Collectivism and engineered perception

From Jon Rappoport:

The primary feature of The Group is: its members look at events indirectly; they look at events in accordance with what they think other members are seeing; they don’t look at or judge an event through their own eyes or minds.

This method of seeing is, in fact, empty. It’s a fantasy. It’s like passing around an unknown object, from hand to hand, and describing it as you believe everyone else will describe it.

You are always listening for “an echo effect” before it happens.

And you claim the echo effect is what you perceive.

It’s a rank absurdity.

It creates a foundation of zeroes, in all areas of human life.

High-IQ idiots will tell you this is the only way society can operate. Why? Because they no longer know what a free and independent individual is. They no longer know what it means to see things as they actually see them. And when they vaguely sniff out a free individual, they recoil in horror.

In the early days of the American Republic, as the two-party system developed, certain men saw that it was moving toward collectivism.

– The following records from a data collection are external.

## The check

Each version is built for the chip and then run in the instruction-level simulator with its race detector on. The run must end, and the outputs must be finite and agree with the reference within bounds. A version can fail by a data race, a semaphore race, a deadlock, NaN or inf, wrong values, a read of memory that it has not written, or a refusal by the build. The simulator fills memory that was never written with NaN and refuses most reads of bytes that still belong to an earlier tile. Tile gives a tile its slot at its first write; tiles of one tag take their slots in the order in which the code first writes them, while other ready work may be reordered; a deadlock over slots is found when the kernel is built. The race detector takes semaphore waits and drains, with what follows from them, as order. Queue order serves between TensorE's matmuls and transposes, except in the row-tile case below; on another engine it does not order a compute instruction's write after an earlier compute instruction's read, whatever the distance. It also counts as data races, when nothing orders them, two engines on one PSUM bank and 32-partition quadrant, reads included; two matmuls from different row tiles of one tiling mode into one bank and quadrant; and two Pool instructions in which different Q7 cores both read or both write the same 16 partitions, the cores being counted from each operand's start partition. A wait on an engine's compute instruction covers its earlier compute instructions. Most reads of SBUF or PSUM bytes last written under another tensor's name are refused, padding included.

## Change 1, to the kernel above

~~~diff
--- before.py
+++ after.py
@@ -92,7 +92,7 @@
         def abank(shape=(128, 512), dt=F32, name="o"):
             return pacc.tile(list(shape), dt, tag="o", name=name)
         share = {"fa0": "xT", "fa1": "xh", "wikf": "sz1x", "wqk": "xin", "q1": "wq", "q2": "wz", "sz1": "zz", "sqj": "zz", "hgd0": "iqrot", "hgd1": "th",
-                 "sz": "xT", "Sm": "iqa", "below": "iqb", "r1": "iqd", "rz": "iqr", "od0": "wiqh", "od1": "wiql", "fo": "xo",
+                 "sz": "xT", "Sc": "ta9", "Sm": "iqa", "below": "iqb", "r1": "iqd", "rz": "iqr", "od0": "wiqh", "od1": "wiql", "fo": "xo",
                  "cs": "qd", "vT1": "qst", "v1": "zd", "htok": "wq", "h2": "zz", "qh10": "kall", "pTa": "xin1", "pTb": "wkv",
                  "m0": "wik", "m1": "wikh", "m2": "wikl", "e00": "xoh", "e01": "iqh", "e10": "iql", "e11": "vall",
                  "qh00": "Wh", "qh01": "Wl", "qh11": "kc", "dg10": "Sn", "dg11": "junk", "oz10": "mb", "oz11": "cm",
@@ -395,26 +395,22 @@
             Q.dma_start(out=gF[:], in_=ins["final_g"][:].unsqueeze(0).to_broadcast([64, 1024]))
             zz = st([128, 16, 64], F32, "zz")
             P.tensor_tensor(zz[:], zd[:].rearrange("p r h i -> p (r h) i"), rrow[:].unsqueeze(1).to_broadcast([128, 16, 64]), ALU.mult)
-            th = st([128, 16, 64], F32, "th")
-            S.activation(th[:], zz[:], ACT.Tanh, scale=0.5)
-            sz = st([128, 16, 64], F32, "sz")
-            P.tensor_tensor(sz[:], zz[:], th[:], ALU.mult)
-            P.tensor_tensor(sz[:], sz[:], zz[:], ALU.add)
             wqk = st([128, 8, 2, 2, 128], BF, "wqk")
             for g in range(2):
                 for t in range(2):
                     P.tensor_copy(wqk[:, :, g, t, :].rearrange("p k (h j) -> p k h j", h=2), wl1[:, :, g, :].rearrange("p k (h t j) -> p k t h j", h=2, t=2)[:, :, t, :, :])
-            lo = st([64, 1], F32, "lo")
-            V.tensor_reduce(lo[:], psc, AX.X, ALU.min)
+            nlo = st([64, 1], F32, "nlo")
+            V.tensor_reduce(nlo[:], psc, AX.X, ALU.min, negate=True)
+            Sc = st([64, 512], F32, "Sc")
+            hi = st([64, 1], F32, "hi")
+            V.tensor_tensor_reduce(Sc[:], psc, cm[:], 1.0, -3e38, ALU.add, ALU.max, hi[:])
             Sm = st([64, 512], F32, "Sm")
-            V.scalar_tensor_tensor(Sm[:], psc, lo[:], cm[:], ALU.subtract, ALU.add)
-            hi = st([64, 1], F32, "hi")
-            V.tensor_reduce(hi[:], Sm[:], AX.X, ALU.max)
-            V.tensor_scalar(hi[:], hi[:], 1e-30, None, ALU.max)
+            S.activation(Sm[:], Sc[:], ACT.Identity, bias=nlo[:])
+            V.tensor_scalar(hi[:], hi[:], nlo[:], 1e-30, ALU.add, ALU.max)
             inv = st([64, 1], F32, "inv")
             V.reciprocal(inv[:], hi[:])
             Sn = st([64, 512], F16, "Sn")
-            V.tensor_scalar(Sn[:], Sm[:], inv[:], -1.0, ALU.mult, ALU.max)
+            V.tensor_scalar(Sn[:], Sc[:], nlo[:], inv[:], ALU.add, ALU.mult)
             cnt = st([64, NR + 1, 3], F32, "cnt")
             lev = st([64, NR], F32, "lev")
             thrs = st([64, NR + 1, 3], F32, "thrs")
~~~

In phase one, it was evolving into polarized opposition, with neither side actually expressing clear and direct perception. It was an engineered A versus B, with each side saying whatever it could, in order to win popular support.

And beyond that, it was a PRETENSE of polarized opposition. Behind the scenes, both parties, and the men who owned them, were simply building up the power of centralized government—and figuring out how to appeal to the population on the basis of “shared consensus” and “the greatest good for the greatest number.”

In other words: “how can we get the masses to think they’re all perceiving the same thing, the thing we want them to perceive?”